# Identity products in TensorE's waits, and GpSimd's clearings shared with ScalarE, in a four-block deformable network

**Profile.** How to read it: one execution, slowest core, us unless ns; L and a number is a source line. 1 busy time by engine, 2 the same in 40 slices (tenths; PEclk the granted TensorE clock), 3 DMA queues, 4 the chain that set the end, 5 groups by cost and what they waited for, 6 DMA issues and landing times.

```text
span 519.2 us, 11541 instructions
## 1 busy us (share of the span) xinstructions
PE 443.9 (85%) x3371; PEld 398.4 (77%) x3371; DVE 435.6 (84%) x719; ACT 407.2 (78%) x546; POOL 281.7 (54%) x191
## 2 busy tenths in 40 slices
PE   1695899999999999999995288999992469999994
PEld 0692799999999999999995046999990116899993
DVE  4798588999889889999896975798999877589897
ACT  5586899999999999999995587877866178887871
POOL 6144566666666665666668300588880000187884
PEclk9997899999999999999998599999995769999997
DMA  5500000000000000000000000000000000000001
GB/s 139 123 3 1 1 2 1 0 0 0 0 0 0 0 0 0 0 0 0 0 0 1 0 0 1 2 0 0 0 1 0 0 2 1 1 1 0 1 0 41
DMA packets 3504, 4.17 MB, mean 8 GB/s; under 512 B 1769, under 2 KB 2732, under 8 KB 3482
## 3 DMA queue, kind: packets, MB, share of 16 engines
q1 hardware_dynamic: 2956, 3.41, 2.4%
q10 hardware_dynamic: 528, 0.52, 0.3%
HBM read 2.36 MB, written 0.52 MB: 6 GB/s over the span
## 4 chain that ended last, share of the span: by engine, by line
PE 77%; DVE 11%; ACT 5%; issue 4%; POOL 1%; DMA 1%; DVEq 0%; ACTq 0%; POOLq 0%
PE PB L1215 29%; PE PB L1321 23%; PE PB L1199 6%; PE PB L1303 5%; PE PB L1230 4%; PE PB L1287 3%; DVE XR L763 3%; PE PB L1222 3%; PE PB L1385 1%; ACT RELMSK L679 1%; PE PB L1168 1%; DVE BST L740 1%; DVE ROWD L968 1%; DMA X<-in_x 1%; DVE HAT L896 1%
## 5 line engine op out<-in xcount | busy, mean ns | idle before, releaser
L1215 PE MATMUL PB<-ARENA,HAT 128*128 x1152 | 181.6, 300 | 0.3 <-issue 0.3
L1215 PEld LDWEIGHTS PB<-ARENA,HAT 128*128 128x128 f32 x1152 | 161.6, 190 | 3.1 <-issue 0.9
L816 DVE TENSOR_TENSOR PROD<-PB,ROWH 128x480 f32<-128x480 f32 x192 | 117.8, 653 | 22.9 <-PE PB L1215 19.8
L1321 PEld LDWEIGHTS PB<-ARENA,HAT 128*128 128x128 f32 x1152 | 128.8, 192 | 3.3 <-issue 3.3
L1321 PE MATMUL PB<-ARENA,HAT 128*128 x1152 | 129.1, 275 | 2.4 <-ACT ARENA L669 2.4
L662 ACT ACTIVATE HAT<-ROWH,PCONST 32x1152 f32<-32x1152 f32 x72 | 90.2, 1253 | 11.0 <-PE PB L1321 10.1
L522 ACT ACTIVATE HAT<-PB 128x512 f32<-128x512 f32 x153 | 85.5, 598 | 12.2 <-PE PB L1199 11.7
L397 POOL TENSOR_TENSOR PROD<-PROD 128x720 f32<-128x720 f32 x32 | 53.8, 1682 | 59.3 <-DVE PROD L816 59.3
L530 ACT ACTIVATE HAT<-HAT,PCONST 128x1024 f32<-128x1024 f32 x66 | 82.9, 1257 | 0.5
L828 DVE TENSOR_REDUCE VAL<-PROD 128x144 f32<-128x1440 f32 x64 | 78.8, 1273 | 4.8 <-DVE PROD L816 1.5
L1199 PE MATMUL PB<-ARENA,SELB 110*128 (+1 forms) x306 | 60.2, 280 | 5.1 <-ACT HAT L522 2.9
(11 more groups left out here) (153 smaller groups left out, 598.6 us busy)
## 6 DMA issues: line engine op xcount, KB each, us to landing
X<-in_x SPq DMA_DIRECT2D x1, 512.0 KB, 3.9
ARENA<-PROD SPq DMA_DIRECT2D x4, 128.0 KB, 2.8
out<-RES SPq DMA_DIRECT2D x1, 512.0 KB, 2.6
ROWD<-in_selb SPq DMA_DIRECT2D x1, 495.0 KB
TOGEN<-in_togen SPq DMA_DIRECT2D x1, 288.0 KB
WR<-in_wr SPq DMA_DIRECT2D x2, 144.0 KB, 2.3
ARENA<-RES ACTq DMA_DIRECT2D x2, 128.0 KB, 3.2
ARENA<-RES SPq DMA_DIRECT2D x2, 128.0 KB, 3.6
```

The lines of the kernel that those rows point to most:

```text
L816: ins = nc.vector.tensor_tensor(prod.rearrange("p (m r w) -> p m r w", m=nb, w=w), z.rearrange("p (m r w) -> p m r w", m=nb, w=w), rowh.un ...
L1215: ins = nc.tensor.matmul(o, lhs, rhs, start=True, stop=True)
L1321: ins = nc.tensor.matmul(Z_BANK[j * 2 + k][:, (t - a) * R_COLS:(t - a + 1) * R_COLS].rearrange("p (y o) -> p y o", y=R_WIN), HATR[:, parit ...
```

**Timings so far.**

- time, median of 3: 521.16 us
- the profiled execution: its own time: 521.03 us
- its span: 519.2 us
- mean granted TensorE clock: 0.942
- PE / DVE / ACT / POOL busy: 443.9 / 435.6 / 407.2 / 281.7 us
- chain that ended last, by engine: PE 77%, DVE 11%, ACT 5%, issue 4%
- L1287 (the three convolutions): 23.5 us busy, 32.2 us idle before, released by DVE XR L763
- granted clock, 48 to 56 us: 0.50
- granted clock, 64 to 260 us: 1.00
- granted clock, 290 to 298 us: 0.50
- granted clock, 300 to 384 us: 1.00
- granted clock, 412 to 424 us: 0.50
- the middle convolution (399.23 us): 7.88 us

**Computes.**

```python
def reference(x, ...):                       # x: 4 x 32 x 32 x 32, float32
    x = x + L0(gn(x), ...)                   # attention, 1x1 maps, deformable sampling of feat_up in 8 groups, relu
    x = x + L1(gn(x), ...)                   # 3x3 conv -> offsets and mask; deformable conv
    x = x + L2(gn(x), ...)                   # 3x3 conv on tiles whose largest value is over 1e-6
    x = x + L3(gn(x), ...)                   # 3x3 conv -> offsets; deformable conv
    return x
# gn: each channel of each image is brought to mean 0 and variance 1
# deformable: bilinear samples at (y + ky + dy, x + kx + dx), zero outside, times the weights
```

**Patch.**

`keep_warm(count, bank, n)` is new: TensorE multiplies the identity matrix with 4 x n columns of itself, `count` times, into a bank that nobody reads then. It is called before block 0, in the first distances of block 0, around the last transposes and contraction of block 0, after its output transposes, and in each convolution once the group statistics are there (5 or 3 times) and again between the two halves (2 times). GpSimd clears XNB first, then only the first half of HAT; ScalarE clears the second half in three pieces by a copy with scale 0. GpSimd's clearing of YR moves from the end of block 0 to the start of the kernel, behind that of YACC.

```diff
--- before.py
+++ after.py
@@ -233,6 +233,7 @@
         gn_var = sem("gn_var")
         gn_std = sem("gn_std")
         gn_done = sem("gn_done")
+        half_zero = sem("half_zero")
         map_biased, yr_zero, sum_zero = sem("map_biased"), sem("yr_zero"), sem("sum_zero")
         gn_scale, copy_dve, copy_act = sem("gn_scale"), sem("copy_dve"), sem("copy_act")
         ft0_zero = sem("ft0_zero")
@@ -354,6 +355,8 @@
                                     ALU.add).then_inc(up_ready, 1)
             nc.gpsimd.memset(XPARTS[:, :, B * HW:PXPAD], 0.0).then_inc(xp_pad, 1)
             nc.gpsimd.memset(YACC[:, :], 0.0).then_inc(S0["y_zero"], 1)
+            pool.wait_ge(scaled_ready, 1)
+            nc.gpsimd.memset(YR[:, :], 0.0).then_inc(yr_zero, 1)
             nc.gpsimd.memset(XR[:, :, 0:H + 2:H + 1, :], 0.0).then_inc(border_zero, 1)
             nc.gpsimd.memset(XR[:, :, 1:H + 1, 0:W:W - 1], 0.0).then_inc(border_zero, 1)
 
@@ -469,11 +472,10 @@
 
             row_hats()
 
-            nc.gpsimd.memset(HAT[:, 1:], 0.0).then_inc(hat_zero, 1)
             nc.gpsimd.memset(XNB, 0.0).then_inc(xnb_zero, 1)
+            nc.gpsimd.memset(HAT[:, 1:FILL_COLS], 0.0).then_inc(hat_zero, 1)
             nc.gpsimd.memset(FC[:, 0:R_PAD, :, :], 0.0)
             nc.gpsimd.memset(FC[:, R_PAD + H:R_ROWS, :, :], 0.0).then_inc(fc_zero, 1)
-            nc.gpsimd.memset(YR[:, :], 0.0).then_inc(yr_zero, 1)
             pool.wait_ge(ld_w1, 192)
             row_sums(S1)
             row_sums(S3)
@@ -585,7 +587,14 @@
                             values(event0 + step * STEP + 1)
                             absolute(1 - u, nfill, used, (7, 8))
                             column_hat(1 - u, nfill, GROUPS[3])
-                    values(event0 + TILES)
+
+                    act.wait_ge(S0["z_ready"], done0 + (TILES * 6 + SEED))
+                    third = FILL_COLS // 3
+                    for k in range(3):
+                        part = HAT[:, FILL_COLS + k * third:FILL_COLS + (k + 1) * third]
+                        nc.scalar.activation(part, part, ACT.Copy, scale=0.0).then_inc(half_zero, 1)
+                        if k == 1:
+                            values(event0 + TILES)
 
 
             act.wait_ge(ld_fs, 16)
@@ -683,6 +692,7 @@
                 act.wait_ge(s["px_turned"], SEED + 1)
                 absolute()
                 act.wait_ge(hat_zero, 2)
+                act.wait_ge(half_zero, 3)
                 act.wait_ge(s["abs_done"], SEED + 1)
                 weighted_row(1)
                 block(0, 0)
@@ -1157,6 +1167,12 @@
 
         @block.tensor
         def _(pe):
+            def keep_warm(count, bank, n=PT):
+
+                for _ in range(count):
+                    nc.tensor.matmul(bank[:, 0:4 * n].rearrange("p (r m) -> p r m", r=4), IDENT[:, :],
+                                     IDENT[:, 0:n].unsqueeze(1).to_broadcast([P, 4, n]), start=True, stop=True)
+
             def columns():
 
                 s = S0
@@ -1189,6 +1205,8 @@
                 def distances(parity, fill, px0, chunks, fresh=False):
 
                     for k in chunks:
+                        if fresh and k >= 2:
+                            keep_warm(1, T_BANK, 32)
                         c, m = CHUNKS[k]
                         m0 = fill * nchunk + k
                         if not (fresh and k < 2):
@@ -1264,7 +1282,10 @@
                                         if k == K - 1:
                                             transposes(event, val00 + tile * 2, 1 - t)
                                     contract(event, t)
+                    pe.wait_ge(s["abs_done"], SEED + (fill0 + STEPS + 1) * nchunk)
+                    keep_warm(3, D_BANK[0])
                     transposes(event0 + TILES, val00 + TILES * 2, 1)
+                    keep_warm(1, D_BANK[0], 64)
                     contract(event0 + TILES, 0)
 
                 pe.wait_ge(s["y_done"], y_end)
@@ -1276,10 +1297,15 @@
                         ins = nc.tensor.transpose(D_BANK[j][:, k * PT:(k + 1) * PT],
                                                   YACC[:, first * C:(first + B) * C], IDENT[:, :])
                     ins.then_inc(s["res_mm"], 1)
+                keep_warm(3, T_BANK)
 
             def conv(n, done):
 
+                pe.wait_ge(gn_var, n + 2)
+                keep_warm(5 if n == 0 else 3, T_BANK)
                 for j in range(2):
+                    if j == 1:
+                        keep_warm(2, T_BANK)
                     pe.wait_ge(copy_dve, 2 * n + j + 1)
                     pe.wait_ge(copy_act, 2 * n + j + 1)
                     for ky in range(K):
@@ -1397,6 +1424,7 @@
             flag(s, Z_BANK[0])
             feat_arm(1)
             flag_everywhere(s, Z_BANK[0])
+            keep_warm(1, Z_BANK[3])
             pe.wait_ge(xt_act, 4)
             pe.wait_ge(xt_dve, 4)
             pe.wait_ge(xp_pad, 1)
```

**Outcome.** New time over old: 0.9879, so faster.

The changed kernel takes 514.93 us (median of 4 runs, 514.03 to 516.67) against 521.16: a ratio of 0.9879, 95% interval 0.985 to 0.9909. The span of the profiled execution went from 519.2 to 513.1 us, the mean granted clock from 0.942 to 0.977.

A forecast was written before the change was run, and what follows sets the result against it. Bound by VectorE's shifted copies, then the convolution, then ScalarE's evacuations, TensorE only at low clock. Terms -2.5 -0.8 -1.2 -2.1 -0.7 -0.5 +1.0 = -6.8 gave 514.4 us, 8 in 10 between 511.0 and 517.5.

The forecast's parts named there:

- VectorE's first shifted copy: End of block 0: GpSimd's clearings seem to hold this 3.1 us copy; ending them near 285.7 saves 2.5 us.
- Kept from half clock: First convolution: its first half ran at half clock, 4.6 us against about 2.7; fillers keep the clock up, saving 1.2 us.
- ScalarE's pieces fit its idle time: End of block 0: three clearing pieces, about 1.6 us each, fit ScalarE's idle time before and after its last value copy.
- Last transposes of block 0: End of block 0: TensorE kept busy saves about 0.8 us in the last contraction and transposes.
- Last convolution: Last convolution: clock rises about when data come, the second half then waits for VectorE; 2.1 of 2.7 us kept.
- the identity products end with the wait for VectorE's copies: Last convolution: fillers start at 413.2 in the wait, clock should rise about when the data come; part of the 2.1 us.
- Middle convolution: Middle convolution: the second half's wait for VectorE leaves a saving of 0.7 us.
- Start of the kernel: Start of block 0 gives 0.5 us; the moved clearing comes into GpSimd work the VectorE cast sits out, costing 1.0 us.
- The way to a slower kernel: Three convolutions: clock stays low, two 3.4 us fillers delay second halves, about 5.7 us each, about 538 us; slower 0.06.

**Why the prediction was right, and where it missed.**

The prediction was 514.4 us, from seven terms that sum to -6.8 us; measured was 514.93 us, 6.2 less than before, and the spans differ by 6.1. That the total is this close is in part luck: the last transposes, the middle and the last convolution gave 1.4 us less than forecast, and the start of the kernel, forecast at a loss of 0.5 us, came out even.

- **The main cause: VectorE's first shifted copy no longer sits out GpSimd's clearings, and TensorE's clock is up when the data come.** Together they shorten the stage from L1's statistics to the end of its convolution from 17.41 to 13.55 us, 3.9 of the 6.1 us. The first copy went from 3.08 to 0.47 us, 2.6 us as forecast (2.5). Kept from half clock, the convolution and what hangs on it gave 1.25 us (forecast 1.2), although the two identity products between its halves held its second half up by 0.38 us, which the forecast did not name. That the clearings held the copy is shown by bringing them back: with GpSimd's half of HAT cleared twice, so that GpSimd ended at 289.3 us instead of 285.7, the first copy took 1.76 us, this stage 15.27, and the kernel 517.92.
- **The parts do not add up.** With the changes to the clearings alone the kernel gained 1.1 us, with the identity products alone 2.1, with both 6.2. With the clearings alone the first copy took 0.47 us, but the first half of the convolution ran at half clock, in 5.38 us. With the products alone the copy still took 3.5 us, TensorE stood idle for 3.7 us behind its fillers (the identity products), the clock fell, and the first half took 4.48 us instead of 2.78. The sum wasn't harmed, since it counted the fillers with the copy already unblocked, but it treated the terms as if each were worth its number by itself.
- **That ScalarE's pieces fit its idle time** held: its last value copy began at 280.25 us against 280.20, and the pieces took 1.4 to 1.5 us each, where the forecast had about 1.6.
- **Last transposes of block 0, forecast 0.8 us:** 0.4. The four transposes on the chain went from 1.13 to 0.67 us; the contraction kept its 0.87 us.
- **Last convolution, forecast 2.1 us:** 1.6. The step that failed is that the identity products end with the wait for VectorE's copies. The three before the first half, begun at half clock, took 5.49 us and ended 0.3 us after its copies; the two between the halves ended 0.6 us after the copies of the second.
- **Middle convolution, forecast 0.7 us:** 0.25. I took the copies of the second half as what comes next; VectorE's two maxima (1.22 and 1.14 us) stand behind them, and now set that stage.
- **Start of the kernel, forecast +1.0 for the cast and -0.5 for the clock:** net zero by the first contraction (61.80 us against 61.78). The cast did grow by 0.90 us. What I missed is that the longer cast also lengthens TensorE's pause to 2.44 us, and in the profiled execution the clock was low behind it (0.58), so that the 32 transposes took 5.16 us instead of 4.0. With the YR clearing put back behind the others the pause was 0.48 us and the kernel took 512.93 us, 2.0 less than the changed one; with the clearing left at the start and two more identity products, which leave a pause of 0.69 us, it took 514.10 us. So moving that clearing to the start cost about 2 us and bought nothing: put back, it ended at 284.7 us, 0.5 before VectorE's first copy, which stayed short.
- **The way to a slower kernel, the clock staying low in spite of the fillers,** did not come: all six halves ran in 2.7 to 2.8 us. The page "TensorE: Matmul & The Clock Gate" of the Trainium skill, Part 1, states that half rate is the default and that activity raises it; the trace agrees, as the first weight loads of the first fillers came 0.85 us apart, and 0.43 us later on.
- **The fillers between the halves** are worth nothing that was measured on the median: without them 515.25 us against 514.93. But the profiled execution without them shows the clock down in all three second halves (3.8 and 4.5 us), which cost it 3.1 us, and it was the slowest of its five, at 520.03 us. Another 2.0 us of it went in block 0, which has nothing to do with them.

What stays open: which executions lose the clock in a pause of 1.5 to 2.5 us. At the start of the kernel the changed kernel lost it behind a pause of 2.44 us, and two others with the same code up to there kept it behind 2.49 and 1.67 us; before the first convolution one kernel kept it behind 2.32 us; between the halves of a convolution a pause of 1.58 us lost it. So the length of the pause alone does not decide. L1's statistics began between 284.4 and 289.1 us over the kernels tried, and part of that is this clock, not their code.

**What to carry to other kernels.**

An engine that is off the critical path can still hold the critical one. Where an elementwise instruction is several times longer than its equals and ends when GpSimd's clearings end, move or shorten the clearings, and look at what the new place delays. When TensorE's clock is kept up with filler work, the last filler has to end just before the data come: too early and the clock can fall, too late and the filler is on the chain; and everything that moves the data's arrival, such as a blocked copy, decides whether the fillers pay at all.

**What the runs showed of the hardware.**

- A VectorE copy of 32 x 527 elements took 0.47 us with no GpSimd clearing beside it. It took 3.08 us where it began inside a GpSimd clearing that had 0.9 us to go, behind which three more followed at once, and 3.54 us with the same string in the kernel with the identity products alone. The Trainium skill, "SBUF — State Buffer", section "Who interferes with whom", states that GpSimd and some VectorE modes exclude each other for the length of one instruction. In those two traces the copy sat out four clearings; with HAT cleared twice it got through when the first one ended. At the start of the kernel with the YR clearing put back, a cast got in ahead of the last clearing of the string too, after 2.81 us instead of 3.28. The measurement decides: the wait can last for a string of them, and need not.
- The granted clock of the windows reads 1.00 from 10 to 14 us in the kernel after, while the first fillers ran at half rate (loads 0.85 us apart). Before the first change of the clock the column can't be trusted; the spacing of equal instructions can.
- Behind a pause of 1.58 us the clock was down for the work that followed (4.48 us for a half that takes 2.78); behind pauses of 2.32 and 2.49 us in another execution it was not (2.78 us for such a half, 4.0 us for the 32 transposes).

┄┄┄┄┄┄

EXERCISE DIRECTIONS:
Filter the records above for the string "median" and copy each matching line.

RESPONSE:
- time, median of 3: 521.16 us
The changed kernel takes 514.93 us (median of 4 runs, 514.03 to 516.67) against 521.16: a ratio of 0.9879, 95% interval 0.985 to 0.9909. The span of the profiled execution went from 519.2 to 513.1 us, the mean granted clock from 0.942 to 0.977.
- **The fillers between the halves** are worth nothing that was measured on the median: without them 515.25 us against 514.93. But the profiled execution without them shows the clock down in all three second halves (3.8 and 4.5 us), which cost it 3.1 us, and it was the slowest of its five, at 520.03 us. Another 2.0 us of it went in block 0, which has nothing to do with them.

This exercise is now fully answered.